Głęboko skrywana tajemnica PRL-u

Temat zamknięty
Esha_
Admin grupy
42 985
Esha_ 42 985
03.12.2013, 10:07

Cześć,
emito standardowo przespało/nie jest zainteresowane, Mariusz "Biszop" Biskup być może nie miał czasu... wobec ogólnej portalowej nędzy, gdzie mamuśki walczą o lepsze z "mordercami z NHS-u" wrzucam parę skopiowanych tekstów i kilka linek- być może kogoś to zainteresuje... Dziś mijają 52 lata od nieudanego zamachu na Władysława Gomułkę i Nikitę Chruszczowa - zamachu będącego przez wiele lat jedną ze skrzętnie ukrywanych tajemnic PRL, dokonanego w Sosnowcu przez elektryka Stanisława Jarosa.
Miałem pokusić się o własny tekst, jednak wobec niedużej ilości materiałów na ten temat trudno byłoby uniknąć pewnej hmmm... powtarzalności. Tak więc ograniczę się do standardowego "copy/paste". ;)

Gdyby ktoś dysponował materiałami niewymienionymi innymi niż te wymienione jako źródłowe w wikipedycznej notce i artykule zamieszczonym na onecie (za kilka chwil wkleję poniżej), byłoby fajnie, gdyby podzielił się nimi w tym miejscu.
Wszelkie przypuszczenia, dywagacje, analizy również mile widziane.
:)

Wypadałoby się też przyznać, że tytuł "zaiwaniłem" onetowi.

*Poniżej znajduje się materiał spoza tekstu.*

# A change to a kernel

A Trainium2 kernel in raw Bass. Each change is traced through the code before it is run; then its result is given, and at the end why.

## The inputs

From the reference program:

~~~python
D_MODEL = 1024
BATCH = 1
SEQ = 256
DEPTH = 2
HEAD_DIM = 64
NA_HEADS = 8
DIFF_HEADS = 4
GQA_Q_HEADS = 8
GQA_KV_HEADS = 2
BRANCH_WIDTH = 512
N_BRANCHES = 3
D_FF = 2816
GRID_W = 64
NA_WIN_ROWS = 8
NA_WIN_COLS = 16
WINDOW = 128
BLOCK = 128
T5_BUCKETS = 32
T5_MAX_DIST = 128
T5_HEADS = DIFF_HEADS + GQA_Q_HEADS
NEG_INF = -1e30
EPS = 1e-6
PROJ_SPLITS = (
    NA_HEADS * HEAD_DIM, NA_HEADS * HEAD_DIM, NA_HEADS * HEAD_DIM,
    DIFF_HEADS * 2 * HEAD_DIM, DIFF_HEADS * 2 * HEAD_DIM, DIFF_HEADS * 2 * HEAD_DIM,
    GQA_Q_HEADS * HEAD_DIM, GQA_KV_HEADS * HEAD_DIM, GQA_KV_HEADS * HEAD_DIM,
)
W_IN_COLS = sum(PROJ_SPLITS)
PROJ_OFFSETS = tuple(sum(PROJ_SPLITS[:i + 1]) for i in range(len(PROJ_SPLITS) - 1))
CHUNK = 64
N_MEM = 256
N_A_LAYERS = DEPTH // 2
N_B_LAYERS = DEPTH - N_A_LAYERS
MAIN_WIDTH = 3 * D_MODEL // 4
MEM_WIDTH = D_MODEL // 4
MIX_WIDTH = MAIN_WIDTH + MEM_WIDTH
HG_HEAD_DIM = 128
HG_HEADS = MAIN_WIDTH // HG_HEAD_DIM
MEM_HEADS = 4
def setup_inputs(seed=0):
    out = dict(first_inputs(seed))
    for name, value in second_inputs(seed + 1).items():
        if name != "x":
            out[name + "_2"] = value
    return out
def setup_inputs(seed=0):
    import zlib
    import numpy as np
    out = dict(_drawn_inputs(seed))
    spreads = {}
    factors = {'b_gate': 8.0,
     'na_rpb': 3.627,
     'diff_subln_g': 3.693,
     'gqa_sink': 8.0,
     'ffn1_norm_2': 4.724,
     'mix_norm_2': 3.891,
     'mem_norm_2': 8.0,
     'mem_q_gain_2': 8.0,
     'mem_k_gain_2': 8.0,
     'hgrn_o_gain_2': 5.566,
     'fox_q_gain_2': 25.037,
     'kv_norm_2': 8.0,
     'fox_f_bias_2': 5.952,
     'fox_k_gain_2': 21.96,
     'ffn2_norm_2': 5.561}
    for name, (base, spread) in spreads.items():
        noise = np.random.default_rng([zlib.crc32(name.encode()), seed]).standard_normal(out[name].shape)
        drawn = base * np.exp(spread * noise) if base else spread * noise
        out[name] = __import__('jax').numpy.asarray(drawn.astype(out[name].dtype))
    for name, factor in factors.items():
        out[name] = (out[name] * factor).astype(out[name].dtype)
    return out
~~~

Niemoc twórcza- przepraszam. :)

Esha_
Admin grupy
42 985
Esha_ 42 985
#103.12.2013, 10:09

Może najpierw sylwetka Stanisława Jarosa (za wikipedią):

----------------------------------------------------------------------

Stanisław Jaros (ur. 19 stycznia 1932, zm. 5 stycznia 1963) – elektryk, dwukrotny sprawca zamachu bombowego na Władysława Gomułkę i jednej próby zamachu na Nikitę Chruszczowa.
Pierwszego zamachu dokonał 15 lipca 1959 w czasie wizyty delegacji rządowej w sosnowieckiej dzielnicy Zagórze (w delegacji byli m.in.: Nikita Chruszczow, Władysław Gomułka i I sekretarz KW PZPR w Katowicach Edward Gierek. Materiały wybuchowe wykradł z fabryki kotłów, w której pracował. Bomba umieszczona na drzewie wybuchła, ale nie wyrządziła nikomu krzywdy (był to jego pierwszy zamach na Gomułkę i jednocześnie na Chruszczowa). Kolejnego zamachu dokonał 3 grudnia 1961, podczas wizyty W. Gomułki w Sosnowcu. Tym razem bombę odpalono zbyt późno, już po przejeździe konwoju rządowego. W wyniku wybuchu ciężko ranny został mężczyzna, który zmarł w szpitalu. Ranne w zamachu dziecko zostało częściowo sparaliżowane.
Milicja badająca resztki bomby zabezpieczone na miejscu zdarzenia ustaliła, że bombę przygotowała osoba, posiadająca wiedzę z zakresu elektromechaniki, zamieszkała w pobliżu miejsca zdarzenia. W ten sposób wytypowano 50 osób i przeszukano ich mieszkania. W domu Jarosa znaleziono sprzęt i materiały, które użył do przygotowania bomby. Na rozprawie sądowej w dniach 9-25 maja 1962 r. został skazany na śmierć, a 5 stycznia 1963 został powieszony.
Jak ustalono, Stanisław Jaros dokonał w latach 1949–1953 kilku mniej spektakularnych zamachów-sabotaży: wysadził koparkę, skrzynię połączeń semaforowych, słup wysokiego napięcia, transformator w jednej z kopalni, a także należącą do sieci "CPN" lokalną stację benzynową."
---------------------------------------------------------------------------
http://pl.wikipedia.org/wiki/Stanis...

Esha_
Admin grupy
42 985
Esha_ 42 985
#203.12.2013, 10:12

Dla tych, którzy z rozmaitych powodów nie przepadają za klikaniem w linki, wrzucam cały artykuł z onetu, dla łatwiejszego przetrawienia całości podzielony na kilka wpisów.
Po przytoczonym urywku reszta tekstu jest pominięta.